** Opening AVAILABLE DATA block **

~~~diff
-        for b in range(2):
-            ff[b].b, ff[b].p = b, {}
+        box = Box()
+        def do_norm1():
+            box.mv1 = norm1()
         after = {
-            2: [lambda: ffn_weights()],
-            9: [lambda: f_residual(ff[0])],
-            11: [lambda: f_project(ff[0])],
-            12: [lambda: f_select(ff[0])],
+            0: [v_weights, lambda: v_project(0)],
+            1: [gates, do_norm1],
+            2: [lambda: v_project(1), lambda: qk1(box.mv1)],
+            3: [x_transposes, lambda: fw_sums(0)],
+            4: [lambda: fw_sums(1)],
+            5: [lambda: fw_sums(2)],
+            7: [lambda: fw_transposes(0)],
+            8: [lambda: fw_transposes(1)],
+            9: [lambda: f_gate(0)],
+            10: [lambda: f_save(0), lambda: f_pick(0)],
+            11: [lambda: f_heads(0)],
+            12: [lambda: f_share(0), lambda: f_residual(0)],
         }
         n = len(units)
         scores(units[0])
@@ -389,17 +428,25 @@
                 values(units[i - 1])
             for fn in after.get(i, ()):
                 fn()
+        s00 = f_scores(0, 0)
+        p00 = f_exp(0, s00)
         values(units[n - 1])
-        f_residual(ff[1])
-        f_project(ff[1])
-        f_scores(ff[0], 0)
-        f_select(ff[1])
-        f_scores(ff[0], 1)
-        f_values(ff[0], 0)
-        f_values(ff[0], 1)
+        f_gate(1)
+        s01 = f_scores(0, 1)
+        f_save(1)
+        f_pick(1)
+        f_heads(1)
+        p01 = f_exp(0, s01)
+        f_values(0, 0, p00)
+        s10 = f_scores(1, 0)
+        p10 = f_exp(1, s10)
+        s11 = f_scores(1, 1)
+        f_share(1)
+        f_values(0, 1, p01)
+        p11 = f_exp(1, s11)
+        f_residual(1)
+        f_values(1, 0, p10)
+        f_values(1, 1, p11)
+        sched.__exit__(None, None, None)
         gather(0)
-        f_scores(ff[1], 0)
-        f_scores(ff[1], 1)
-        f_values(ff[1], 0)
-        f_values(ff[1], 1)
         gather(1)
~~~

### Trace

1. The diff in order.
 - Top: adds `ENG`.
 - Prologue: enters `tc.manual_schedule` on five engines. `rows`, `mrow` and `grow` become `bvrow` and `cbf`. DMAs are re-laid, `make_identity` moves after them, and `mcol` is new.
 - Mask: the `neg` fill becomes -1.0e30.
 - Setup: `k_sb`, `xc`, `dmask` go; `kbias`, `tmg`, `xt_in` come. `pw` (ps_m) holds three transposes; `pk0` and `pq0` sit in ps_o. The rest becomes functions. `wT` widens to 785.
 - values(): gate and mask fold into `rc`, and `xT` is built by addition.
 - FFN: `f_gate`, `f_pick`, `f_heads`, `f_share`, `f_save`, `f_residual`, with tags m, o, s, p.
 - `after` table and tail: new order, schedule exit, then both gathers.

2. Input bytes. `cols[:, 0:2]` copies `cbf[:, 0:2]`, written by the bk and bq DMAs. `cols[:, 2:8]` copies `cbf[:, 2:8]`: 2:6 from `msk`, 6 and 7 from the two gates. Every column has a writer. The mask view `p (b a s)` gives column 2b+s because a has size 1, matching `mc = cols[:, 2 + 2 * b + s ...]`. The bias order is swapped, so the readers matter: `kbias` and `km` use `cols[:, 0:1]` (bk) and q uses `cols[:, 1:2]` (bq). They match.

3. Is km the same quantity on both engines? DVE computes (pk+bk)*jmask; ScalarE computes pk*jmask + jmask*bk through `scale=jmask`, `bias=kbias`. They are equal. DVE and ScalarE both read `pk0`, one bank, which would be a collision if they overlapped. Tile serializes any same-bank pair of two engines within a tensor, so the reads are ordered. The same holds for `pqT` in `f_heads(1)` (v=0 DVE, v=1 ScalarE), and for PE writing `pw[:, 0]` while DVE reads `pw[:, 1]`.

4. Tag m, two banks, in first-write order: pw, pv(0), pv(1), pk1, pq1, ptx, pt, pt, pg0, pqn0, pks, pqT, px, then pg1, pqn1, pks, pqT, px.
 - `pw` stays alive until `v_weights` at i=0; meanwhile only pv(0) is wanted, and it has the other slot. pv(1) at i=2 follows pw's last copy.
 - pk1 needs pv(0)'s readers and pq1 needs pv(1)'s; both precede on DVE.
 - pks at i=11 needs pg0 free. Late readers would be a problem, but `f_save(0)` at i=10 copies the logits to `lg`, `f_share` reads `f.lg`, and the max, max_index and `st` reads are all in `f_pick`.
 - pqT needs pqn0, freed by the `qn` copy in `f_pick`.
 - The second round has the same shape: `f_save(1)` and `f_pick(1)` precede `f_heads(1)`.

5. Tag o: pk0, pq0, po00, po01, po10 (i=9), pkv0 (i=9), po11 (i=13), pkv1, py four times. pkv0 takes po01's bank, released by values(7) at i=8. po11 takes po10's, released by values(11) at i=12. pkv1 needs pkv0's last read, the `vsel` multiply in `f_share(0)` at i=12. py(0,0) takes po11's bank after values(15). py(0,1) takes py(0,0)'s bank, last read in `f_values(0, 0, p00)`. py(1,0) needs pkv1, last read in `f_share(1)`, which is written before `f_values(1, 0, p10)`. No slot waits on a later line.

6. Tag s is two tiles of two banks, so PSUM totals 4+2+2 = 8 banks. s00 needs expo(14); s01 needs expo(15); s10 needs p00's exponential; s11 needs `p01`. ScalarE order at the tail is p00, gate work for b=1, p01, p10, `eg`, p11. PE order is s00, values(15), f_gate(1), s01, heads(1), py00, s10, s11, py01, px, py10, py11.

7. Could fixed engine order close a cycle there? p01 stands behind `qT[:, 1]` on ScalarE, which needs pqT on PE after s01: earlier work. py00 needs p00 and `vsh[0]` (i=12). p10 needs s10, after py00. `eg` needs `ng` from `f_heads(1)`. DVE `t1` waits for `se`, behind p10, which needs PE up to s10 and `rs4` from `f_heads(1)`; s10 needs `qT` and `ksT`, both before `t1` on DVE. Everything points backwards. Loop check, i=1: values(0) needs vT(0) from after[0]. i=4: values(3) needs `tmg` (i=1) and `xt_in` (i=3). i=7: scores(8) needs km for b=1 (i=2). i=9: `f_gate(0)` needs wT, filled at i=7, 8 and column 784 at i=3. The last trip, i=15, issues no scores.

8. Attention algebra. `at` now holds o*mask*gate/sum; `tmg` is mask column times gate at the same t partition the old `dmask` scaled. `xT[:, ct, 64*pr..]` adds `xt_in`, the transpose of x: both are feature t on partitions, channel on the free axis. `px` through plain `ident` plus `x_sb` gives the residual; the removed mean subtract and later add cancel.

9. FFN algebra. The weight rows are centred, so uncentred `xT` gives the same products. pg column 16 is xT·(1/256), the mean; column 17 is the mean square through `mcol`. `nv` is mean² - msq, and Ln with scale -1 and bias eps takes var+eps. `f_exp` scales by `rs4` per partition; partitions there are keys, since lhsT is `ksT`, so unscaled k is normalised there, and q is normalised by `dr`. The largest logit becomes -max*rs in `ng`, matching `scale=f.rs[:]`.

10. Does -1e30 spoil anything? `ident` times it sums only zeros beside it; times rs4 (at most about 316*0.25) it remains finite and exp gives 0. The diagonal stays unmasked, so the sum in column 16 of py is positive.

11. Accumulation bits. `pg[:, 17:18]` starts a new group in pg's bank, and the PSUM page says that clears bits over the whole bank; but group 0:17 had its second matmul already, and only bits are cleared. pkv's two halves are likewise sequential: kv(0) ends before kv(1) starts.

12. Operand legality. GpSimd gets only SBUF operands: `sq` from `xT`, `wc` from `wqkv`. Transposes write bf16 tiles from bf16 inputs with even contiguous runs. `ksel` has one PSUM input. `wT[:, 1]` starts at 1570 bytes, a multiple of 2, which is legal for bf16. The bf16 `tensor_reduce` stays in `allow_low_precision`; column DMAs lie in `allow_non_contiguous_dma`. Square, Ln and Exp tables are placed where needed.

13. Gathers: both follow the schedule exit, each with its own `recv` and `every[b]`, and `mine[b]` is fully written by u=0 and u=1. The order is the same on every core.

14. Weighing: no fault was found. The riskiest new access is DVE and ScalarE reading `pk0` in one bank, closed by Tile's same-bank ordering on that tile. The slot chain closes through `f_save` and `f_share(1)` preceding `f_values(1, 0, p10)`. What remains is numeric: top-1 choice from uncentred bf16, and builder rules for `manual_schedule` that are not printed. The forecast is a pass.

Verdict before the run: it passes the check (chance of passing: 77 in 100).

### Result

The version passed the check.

** Closing AVAILABLE DATA block **

EXERCISE DIRECTIONS: From the data above, return every line from the line that has "8. Attention algebra." up to and including the line that has "10. Does -1e30", exactly.

RESPONSE BELOW:
8. Attention algebra. `at` now holds o*mask*gate/sum; `tmg` is mask column times gate at the same t partition the old `dmask` scaled. `xT[:, ct, 64*pr..]` adds `xt_in`, the transpose of x: both are feature t on partitions, channel on the free axis. `px` through plain `ident` plus `x_sb` gives the residual; the removed mean subtract and later add cancel.

9. FFN algebra. The weight rows are centred, so uncentred `xT` gives the same products. pg column 16 is xT·(1/256), the mean; column 17 is the mean square through `mcol`. `nv` is mean² - msq, and Ln with scale -1 and bias eps takes var+eps. `f_exp` scales by `rs4` per partition; partitions there are keys, since lhsT is `ksT`, so unscaled k is normalised there, and q is normalised by `dr`. The largest logit becomes -max*rs in `ng`, matching `scale=f.rs[:]`.

10. Does -1e30 spoil anything? `ident` times it sums only zeros beside it; times rs4 (at most about 316*0.25) it remains finite and exp gives 0. The diagonal stays unmasked, so the sum in column 16 of py is positive.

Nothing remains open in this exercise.